Monday, October 14, 2013

The effort to be broadminded


I haven't posted in about a year, and one reason is that they changed the Blogger editor some months ago and, true to form, when technical people try to improve something, they make it useless and inexplicable. Time was when this facility was mostly intuitive and easy to use; now, I can hardly figure how to do half of what I once did with ease, and that's what passes for enhancement.

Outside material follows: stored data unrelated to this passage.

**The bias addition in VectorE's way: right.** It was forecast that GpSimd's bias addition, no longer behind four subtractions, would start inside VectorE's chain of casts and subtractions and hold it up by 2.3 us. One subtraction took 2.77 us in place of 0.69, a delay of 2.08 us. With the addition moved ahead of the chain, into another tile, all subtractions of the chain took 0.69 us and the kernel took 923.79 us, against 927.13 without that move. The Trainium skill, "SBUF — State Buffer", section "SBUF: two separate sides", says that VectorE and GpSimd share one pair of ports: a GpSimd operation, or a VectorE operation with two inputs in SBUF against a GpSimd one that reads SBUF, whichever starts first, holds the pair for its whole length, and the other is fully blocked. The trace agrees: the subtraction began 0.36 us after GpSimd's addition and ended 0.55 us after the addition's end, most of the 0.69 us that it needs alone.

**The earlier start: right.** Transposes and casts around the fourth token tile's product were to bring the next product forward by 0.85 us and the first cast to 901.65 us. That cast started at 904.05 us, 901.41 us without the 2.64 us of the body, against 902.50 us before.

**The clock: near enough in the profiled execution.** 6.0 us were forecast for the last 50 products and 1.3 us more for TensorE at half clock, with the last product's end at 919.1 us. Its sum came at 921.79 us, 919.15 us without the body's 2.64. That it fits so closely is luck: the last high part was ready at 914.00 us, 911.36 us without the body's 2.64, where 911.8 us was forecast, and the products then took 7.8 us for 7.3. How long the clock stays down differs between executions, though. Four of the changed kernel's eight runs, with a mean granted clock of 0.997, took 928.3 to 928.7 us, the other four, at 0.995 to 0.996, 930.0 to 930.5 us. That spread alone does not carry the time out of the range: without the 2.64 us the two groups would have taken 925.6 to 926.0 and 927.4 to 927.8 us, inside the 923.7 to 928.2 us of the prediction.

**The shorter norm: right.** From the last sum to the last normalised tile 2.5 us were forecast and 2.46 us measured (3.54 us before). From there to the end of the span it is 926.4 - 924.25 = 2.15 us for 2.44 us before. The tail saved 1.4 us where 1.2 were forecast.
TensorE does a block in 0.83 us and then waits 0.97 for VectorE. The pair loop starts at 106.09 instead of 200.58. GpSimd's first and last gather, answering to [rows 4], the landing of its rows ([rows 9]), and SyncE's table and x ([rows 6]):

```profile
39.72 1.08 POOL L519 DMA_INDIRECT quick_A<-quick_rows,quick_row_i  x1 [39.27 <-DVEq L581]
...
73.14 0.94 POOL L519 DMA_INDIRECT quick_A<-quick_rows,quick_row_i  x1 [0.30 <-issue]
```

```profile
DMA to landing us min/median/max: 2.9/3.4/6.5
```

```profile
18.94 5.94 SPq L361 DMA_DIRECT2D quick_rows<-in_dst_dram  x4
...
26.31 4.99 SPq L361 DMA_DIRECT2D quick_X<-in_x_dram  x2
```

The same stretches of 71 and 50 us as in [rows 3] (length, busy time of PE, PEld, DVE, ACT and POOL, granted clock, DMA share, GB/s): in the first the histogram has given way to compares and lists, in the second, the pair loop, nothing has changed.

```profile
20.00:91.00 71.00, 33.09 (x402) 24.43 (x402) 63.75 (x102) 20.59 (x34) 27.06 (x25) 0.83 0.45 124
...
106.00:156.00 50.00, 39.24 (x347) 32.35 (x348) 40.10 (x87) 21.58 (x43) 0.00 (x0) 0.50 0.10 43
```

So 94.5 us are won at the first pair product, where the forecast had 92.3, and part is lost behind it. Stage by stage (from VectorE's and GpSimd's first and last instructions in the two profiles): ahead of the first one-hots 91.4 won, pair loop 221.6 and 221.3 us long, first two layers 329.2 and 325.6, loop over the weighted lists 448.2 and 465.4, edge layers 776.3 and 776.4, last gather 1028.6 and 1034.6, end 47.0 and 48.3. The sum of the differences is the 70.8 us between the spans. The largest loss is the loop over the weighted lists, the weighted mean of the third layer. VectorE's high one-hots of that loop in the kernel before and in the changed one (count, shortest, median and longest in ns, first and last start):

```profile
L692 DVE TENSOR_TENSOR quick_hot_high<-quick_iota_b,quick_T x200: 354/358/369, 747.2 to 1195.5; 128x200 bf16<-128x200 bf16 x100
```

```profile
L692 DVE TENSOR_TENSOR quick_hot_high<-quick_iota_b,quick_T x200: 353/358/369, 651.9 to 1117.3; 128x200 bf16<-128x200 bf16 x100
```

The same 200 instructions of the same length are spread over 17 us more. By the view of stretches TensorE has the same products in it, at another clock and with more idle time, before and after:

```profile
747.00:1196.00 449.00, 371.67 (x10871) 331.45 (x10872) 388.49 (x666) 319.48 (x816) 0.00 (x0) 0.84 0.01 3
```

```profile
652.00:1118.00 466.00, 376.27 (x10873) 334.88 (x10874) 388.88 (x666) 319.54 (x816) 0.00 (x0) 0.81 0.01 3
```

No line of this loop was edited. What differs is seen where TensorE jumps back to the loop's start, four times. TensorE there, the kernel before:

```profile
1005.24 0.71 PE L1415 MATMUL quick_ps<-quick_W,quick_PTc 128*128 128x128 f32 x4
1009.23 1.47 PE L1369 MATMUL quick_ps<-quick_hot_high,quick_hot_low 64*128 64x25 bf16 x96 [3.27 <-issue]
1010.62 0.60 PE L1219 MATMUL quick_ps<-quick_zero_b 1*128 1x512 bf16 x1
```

But to the subject of this post: as I commented to someone last week, I follow media sources all across the political spectrum—in print and online, from Redstate.com, Human Events, and Commentary, on the right, to Mother Jones and Daily Kos on the left, while my own views are somewhere between The Economist and The New Republic. Similarly, on cable news, I feel I ought to look in on everyone from Hannity and The O'Reilly Factor to Jon Stewart and Bill Maher. So tonight, I tuned into what I thought would be Hannity, intending to change to Lawrence O'Donnell at 9:00 (i.e., to go from Hannity to sanity), but to my surprise, I found some pretty young blonde hosting something called the Kelly File which, in its own way, is even farther out than the X-Files, and is so offensively stupid that I am reminded of how Elvis, in his last days, used to fire a gun at the television set. Ms. Kelly reminds me of a quote near the end of Flannery O'Connor's story "A Good Man is Hard to Find," where the Misfit says "She would have been a good woman, if there had been someone to shoot her every minute of her life." One of her guests was another pretty young woman from some college conservative organization that calls itself something like "The Association of Enlightened Women." Got it.

Anyway, I'd be happy to interact with either of these two young ladies, though in a way that I needn't describe in public and that would earn me the epithet of "old goat." I can't see that either has anything of value to add to a discussion of politics. Anyway, speaking of "old goat" reminds me of the commercials I keep seeing for something that sounds like "reptile dysfunction," though it's actually about something else. It's interesting that although the male models in these commercials are as gray as I am, the women can't possibly be a day over 45. I too would be delighted to meet someone of 45, but I hardly expect it as a universal template for social life for men my age.

And now, back to watching empty-headed Fox News pundits extol the sleazy, cynical, shameless exploitation of 80- and 90-something vets by the Tea Party to protest a shutdown that the Tea Party started in the first place.